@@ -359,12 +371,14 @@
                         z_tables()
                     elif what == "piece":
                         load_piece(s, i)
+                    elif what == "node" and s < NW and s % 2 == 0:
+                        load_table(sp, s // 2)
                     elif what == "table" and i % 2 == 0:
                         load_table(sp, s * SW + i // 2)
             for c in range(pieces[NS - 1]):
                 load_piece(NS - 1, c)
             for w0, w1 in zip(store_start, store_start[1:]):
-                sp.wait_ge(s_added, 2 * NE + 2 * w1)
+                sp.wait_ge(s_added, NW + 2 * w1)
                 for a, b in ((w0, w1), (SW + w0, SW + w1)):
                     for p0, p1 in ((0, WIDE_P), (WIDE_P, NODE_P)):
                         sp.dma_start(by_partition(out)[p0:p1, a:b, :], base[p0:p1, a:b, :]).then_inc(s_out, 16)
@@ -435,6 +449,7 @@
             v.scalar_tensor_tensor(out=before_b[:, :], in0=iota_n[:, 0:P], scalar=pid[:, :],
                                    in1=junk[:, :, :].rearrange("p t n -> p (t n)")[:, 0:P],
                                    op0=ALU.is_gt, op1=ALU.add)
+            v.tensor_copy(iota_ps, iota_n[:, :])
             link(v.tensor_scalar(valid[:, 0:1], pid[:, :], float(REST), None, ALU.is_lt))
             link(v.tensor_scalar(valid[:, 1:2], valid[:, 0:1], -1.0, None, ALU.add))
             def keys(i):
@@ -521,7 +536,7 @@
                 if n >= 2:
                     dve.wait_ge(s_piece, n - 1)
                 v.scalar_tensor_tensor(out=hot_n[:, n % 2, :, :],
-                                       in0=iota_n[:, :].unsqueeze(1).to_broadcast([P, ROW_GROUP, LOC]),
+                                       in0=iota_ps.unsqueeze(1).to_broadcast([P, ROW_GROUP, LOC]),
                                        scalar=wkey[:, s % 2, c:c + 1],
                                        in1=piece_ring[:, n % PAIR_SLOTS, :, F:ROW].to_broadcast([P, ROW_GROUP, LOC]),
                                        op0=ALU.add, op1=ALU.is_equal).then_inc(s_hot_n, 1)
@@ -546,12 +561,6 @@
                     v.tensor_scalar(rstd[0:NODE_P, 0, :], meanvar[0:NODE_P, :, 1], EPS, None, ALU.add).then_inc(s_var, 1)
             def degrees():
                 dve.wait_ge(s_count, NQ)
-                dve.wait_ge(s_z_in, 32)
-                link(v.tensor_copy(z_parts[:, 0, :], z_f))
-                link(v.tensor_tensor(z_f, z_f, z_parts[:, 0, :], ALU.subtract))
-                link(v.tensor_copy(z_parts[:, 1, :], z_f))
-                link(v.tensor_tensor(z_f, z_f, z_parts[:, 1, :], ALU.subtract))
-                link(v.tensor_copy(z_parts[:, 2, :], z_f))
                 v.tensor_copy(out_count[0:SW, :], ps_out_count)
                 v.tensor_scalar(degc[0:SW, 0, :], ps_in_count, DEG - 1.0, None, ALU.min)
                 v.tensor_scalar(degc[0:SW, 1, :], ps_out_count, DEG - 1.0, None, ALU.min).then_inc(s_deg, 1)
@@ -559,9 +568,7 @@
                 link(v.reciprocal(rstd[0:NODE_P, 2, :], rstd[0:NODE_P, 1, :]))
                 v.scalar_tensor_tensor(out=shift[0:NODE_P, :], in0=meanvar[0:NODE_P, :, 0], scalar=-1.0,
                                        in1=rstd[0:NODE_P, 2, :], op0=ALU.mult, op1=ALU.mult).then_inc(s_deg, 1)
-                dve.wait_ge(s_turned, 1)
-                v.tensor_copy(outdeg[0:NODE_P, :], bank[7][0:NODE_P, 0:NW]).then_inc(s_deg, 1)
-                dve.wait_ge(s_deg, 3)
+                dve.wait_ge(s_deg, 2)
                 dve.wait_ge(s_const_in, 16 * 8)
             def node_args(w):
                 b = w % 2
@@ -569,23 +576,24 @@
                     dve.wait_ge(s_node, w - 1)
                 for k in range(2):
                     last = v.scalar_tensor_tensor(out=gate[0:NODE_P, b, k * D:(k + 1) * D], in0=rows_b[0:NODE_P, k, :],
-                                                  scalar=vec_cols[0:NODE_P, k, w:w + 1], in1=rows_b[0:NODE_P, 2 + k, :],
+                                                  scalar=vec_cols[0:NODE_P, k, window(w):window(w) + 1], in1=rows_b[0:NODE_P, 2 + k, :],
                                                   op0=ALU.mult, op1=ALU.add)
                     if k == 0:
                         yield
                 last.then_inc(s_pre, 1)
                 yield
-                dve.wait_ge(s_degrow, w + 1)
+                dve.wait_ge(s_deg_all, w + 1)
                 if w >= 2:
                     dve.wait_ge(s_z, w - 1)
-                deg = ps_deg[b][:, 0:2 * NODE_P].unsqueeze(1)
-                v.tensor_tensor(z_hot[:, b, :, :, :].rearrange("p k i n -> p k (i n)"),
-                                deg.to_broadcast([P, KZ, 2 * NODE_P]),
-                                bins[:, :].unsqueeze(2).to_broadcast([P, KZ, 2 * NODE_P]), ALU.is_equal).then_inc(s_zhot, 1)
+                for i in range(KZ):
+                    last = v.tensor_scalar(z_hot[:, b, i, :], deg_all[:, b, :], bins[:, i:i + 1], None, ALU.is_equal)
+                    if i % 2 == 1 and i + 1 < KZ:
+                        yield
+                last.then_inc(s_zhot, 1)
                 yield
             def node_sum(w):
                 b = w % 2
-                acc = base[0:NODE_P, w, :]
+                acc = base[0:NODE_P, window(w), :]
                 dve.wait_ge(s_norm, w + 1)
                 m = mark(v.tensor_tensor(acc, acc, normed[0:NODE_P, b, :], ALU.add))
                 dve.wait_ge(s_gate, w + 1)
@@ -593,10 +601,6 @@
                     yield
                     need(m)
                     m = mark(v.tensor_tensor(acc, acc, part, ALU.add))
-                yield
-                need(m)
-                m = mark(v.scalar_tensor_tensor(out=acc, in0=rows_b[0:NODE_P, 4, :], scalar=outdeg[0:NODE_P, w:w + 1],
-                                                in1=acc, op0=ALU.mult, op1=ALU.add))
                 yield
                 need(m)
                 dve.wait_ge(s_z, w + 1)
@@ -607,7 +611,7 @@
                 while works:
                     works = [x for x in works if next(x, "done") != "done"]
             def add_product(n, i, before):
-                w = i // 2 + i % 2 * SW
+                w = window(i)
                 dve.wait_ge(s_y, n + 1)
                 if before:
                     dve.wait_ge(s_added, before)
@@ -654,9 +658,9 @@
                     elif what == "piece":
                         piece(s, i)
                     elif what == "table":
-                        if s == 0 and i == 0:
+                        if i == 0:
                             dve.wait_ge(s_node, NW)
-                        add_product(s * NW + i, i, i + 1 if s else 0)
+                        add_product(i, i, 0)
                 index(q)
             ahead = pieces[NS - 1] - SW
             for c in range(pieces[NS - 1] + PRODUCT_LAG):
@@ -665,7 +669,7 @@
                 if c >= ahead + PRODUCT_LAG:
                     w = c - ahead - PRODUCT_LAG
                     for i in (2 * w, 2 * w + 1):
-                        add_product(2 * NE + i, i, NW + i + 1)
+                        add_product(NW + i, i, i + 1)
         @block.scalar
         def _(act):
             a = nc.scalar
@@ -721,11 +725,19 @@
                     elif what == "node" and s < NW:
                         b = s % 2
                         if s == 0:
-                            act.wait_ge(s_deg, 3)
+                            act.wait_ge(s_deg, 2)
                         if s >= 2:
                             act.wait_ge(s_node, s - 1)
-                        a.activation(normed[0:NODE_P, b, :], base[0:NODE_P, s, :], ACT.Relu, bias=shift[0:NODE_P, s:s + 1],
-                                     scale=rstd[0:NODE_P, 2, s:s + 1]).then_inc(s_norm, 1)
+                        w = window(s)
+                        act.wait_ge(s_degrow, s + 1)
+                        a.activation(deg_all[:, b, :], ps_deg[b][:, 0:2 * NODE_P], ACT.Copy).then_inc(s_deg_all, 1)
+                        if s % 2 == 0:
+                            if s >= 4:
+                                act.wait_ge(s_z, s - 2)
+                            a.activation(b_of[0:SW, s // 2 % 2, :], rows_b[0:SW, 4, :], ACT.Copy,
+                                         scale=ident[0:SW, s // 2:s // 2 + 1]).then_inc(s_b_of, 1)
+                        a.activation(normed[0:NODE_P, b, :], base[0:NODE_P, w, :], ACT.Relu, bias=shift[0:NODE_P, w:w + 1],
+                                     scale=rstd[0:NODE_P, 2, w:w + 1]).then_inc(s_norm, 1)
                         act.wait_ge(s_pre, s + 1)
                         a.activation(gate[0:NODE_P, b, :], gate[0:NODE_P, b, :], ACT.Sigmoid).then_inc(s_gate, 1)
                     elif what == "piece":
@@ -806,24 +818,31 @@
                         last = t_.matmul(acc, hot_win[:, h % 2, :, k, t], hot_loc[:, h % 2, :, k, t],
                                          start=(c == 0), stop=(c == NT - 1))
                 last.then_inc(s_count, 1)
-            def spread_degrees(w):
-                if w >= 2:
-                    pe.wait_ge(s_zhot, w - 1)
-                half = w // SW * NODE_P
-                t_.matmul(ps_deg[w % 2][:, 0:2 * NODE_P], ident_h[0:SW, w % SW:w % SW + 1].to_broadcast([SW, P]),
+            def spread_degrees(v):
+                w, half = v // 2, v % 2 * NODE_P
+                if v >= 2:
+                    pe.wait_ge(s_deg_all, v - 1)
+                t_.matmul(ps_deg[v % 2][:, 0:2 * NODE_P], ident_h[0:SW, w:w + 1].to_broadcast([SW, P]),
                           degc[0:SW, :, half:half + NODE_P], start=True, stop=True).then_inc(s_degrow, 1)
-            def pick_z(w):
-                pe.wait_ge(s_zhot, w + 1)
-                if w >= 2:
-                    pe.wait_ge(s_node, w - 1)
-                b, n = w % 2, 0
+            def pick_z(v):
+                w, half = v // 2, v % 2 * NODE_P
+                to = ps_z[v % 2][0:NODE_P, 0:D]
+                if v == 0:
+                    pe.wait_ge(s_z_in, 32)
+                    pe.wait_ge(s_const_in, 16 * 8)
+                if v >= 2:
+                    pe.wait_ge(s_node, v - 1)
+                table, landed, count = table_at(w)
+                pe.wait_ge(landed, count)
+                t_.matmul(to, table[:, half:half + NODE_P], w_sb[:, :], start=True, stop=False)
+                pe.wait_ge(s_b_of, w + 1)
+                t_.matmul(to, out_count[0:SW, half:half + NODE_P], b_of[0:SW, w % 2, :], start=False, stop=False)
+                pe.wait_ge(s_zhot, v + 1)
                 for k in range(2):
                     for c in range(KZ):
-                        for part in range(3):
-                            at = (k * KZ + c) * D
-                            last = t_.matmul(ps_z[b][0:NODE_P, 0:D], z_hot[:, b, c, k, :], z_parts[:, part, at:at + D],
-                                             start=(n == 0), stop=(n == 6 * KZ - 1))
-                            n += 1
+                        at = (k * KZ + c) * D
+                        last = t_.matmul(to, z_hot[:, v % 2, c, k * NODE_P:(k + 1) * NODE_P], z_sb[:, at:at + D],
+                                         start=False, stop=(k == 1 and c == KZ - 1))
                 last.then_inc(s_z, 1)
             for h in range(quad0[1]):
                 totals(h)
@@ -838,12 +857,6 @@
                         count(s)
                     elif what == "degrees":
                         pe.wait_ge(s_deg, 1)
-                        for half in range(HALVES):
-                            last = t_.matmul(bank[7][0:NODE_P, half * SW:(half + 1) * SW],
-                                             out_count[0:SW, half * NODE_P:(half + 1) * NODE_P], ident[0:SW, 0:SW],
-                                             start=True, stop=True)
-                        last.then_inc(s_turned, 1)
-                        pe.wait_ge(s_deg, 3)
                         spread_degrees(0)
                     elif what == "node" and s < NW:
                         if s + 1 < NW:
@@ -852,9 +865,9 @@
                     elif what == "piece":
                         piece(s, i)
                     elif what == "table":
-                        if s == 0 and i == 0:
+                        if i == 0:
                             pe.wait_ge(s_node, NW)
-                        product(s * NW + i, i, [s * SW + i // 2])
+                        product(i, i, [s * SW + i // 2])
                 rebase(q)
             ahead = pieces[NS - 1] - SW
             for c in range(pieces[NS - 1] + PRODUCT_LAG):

§ Aim of the task
The answer must consist of every line above that holds the string "scale", copied exactly.

§ Problem solution
-                                     scale=rstd[0:NODE_P, 2, s:s + 1]).then_inc(s_norm, 1)
+                                         scale=ident[0:SW, s // 2:s // 2 + 1]).then_inc(s_b_of, 1)
+                                     scale=rstd[0:NODE_P, 2, w:w + 1]).then_inc(s_norm, 1)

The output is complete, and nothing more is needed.